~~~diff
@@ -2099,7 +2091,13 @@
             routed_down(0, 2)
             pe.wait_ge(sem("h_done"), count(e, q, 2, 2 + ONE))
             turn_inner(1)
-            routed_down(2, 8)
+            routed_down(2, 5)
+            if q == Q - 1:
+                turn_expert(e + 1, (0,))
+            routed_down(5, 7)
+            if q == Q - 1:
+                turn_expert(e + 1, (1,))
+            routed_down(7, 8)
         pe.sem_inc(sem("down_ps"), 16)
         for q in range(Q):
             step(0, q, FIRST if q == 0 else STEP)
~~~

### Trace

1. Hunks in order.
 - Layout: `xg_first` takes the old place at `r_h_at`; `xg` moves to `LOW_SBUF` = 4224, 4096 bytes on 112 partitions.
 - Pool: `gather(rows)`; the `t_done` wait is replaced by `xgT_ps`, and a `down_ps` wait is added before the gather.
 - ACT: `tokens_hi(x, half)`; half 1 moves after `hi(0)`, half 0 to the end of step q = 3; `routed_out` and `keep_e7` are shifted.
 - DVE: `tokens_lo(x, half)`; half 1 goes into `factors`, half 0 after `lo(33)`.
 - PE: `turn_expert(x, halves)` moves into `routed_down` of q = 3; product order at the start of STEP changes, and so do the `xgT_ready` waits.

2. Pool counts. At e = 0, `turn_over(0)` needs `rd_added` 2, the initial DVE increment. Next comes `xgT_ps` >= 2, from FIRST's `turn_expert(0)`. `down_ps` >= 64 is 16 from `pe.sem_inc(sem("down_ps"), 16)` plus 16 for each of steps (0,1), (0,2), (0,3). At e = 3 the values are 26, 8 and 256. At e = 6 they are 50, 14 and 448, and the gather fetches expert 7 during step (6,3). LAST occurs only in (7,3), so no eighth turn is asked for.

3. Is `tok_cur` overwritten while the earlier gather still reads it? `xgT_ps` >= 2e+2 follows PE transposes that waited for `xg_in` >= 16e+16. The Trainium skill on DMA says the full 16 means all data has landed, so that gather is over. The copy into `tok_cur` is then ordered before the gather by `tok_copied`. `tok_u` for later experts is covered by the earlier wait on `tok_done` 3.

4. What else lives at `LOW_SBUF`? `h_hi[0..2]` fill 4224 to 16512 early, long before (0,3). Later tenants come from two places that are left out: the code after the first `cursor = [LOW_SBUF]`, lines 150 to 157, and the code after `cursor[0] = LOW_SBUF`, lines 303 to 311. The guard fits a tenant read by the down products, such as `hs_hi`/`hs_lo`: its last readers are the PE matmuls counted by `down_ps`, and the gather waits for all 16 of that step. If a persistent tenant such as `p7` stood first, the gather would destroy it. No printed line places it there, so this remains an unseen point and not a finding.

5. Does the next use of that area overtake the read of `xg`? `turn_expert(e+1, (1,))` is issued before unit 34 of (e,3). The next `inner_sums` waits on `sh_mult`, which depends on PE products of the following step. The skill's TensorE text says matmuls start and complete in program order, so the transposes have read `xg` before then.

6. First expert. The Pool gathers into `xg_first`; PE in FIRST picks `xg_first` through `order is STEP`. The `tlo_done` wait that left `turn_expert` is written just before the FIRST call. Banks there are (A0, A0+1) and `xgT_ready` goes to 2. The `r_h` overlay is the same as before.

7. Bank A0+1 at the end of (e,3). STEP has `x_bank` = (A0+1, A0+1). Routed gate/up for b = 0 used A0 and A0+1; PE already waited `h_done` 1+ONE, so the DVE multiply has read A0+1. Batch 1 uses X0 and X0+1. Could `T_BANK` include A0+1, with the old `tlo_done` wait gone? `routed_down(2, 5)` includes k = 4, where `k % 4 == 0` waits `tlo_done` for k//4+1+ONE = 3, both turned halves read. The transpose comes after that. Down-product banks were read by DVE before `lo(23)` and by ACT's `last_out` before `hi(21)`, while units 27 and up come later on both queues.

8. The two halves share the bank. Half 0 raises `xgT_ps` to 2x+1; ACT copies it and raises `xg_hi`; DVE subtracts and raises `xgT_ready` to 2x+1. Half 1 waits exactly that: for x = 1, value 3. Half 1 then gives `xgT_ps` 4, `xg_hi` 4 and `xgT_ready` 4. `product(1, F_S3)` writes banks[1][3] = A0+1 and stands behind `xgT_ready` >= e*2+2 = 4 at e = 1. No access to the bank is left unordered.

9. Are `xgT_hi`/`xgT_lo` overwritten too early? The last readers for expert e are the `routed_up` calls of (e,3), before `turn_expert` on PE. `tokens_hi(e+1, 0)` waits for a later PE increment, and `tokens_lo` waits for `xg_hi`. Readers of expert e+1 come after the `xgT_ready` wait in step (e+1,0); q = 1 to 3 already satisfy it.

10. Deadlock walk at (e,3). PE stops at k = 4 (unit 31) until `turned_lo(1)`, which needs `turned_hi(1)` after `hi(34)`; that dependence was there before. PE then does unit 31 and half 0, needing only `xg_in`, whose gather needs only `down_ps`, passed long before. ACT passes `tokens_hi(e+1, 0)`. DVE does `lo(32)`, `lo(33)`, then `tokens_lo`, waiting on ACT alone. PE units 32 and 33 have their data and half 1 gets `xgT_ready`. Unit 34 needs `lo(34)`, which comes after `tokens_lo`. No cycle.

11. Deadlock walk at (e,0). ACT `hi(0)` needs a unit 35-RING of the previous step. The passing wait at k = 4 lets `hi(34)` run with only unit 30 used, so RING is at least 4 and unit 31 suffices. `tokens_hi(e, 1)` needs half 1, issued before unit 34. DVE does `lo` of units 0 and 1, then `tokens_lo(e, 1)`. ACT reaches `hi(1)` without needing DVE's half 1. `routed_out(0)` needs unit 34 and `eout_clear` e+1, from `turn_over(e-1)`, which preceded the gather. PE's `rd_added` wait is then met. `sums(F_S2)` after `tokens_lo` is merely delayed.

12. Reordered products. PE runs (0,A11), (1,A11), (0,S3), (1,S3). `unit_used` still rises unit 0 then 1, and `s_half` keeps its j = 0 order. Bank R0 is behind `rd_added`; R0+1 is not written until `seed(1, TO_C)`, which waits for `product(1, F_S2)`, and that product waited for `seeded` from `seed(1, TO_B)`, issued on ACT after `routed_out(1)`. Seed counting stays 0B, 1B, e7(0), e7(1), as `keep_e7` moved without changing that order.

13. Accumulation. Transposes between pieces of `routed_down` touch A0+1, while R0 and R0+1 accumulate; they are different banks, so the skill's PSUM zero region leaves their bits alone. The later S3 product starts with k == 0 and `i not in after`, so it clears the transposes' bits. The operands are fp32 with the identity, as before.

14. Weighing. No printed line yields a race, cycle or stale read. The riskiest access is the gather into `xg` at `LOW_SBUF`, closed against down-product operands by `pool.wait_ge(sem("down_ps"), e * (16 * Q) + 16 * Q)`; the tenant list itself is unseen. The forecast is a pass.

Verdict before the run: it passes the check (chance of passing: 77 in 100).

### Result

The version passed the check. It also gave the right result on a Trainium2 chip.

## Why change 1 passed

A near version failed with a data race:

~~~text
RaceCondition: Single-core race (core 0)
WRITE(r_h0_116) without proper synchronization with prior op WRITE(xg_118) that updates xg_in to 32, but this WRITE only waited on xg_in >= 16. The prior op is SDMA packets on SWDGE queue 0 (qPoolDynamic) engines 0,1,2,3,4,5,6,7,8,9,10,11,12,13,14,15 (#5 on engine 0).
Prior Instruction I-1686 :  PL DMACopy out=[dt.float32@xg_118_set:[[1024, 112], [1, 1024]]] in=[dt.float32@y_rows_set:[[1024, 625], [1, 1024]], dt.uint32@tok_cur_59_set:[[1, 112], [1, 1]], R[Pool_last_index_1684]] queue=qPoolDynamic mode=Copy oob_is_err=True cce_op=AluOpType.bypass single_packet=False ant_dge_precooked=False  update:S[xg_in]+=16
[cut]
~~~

* _Your assignment_: Please repeat all the records above exactly as they appear.

* _Output of the task_:
~~~diff
@@ -2099,7 +2091,13 @@
             routed_down(0, 2)
             pe.wait_ge(sem("h_done"), count(e, q, 2, 2 + ONE))
             turn_inner(1)
-            routed_down(2, 8)
+            routed_down(2, 5)
+            if q == Q - 1:
+                turn_expert(e + 1, (0,))
+            routed_down(5, 7)
+            if q == Q - 1:
+                turn_expert(e + 1, (1,))
+            routed_down(7, 8)
         pe.sem_inc(sem("down_ps"), 16)
         for q in range(Q):
             step(0, q, FIRST if q == 0 else STEP)
~~~

### Trace

1. Hunks in order.
 - Layout: `xg_first` takes the old place at `r_h_at`; `xg` moves to `LOW_SBUF` = 4224, 4096 bytes on 112 partitions.
 - Pool: `gather(rows)`; the `t_done` wait is replaced by `xgT_ps`, and a `down_ps` wait is added before the gather.
 - ACT: `tokens_hi(x, half)`; half 1 moves after `hi(0)`, half 0 to the end of step q = 3; `routed_out` and `keep_e7` are shifted.
 - DVE: `tokens_lo(x, half)`; half 1 goes into `factors`, half 0 after `lo(33)`.
 - PE: `turn_expert(x, halves)` moves into `routed_down` of q = 3; product order at the start of STEP changes, and so do the `xgT_ready` waits.

2. Pool counts. At e = 0, `turn_over(0)` needs `rd_added` 2, the initial DVE increment. Next comes `xgT_ps` >= 2, from FIRST's `turn_expert(0)`. `down_ps` >= 64 is 16 from `pe.sem_inc(sem("down_ps"), 16)` plus 16 for each of steps (0,1), (0,2), (0,3). At e = 3 the values are 26, 8 and 256. At e = 6 they are 50, 14 and 448, and the gather fetches expert 7 during step (6,3). LAST occurs only in (7,3), so no eighth turn is asked for.

3. Is `tok_cur` overwritten while the earlier gather still reads it? `xgT_ps` >= 2e+2 follows PE transposes that waited for `xg_in` >= 16e+16. The Trainium skill on DMA says the full 16 means all data has landed, so that gather is over. The copy into `tok_cur` is then ordered before the gather by `tok_copied`. `tok_u` for later experts is covered by the earlier wait on `tok_done` 3.

4. What else lives at `LOW_SBUF`? `h_hi[0..2]` fill 4224 to 16512 early, long before (0,3). Later tenants come from two places that are left out: the code after the first `cursor = [LOW_SBUF]`, lines 150 to 157, and the code after `cursor[0] = LOW_SBUF`, lines 303 to 311. The guard fits a tenant read by the down products, such as `hs_hi`/`hs_lo`: its last readers are the PE matmuls counted by `down_ps`, and the gather waits for all 16 of that step. If a persistent tenant such as `p7` stood first, the gather would destroy it. No printed line places it there, so this remains an unseen point and not a finding.

5. Does the next use of that area overtake the read of `xg`? `turn_expert(e+1, (1,))` is issued before unit 34 of (e,3). The next `inner_sums` waits on `sh_mult`, which depends on PE products of the following step. The skill's TensorE text says matmuls start and complete in program order, so the transposes have read `xg` before then.

6. First expert. The Pool gathers into `xg_first`; PE in FIRST picks `xg_first` through `order is STEP`. The `tlo_done` wait that left `turn_expert` is written just before the FIRST call. Banks there are (A0, A0+1) and `xgT_ready` goes to 2. The `r_h` overlay is the same as before.

7. Bank A0+1 at the end of (e,3). STEP has `x_bank` = (A0+1, A0+1). Routed gate/up for b = 0 used A0 and A0+1; PE already waited `h_done` 1+ONE, so the DVE multiply has read A0+1. Batch 1 uses X0 and X0+1. Could `T_BANK` include A0+1, with the old `tlo_done` wait gone? `routed_down(2, 5)` includes k = 4, where `k % 4 == 0` waits `tlo_done` for k//4+1+ONE = 3, both turned halves read. The transpose comes after that. Down-product banks were read by DVE before `lo(23)` and by ACT's `last_out` before `hi(21)`, while units 27 and up come later on both queues.

8. The two halves share the bank. Half 0 raises `xgT_ps` to 2x+1; ACT copies it and raises `xg_hi`; DVE subtracts and raises `xgT_ready` to 2x+1. Half 1 waits exactly that: for x = 1, value 3. Half 1 then gives `xgT_ps` 4, `xg_hi` 4 and `xgT_ready` 4. `product(1, F_S3)` writes banks[1][3] = A0+1 and stands behind `xgT_ready` >= e*2+2 = 4 at e = 1. No access to the bank is left unordered.

9. Are `xgT_hi`/`xgT_lo` overwritten too early? The last readers for expert e are the `routed_up` calls of (e,3), before `turn_expert` on PE. `tokens_hi(e+1, 0)` waits for a later PE increment, and `tokens_lo` waits for `xg_hi`. Readers of expert e+1 come after the `xgT_ready` wait in step (e+1,0); q = 1 to 3 already satisfy it.

10. Deadlock walk at (e,3). PE stops at k = 4 (unit 31) until `turned_lo(1)`, which needs `turned_hi(1)` after `hi(34)`; that dependence was there before. PE then does unit 31 and half 0, needing only `xg_in`, whose gather needs only `down_ps`, passed long before. ACT passes `tokens_hi(e+1, 0)`. DVE does `lo(32)`, `lo(33)`, then `tokens_lo`, waiting on ACT alone. PE units 32 and 33 have their data and half 1 gets `xgT_ready`. Unit 34 needs `lo(34)`, which comes after `tokens_lo`. No cycle.

11. Deadlock walk at (e,0). ACT `hi(0)` needs a unit 35-RING of the previous step. The passing wait at k = 4 lets `hi(34)` run with only unit 30 used, so RING is at least 4 and unit 31 suffices. `tokens_hi(e, 1)` needs half 1, issued before unit 34. DVE does `lo` of units 0 and 1, then `tokens_lo(e, 1)`. ACT reaches `hi(1)` without needing DVE's half 1. `routed_out(0)` needs unit 34 and `eout_clear` e+1, from `turn_over(e-1)`, which preceded the gather. PE's `rd_added` wait is then met. `sums(F_S2)` after `tokens_lo` is merely delayed.

12. Reordered products. PE runs (0,A11), (1,A11), (0,S3), (1,S3). `unit_used` still rises unit 0 then 1, and `s_half` keeps its j = 0 order. Bank R0 is behind `rd_added`; R0+1 is not written until `seed(1, TO_C)`, which waits for `product(1, F_S2)`, and that product waited for `seeded` from `seed(1, TO_B)`, issued on ACT after `routed_out(1)`. Seed counting stays 0B, 1B, e7(0), e7(1), as `keep_e7` moved without changing that order.

13. Accumulation. Transposes between pieces of `routed_down` touch A0+1, while R0 and R0+1 accumulate; they are different banks, so the skill's PSUM zero region leaves their bits alone. The later S3 product starts with k == 0 and `i not in after`, so it clears the transposes' bits. The operands are fp32 with the identity, as before.

14. Weighing. No printed line yields a race, cycle or stale read. The riskiest access is the gather into `xg` at `LOW_SBUF`, closed against down-product operands by `pool.wait_ge(sem("down_ps"), e * (16 * Q) + 16 * Q)`; the tenant list itself is unseen. The forecast is a pass.

Verdict before the run: it passes the check (chance of passing: 77 in 100).

### Result

The version passed the check. It also gave the right result on a Trainium2 chip.

## Why change 1 passed

A near version failed with a data race:

~~~text
RaceCondition: Single-core race (core 0)
WRITE(r_h0_116) without proper synchronization with prior op WRITE(xg_118) that updates xg_in to 32, but this WRITE only waited on xg_in >= 16. The prior op is SDMA packets on SWDGE queue 0 (qPoolDynamic) engines 0,1,2,3,4,5,6,7,8,9,10,11,12,13,14,15 (#5 on engine 0).
Prior Instruction I-1686 :  PL DMACopy out=[dt.float32@xg_118_set:[[1024, 112], [1, 1024]]] in=[dt.float32@y_rows_set:[[1024, 625], [1, 1024]], dt.uint32@tok_cur_59_set:[[1, 112], [1, 1]], R[Pool_last_index_1684]] queue=qPoolDynamic mode=Copy oob_is_err=True cce_op=AluOpType.bypass single_packet=False ant_dge_precooked=False  update:S[xg_in]+=16
[cut]
~~~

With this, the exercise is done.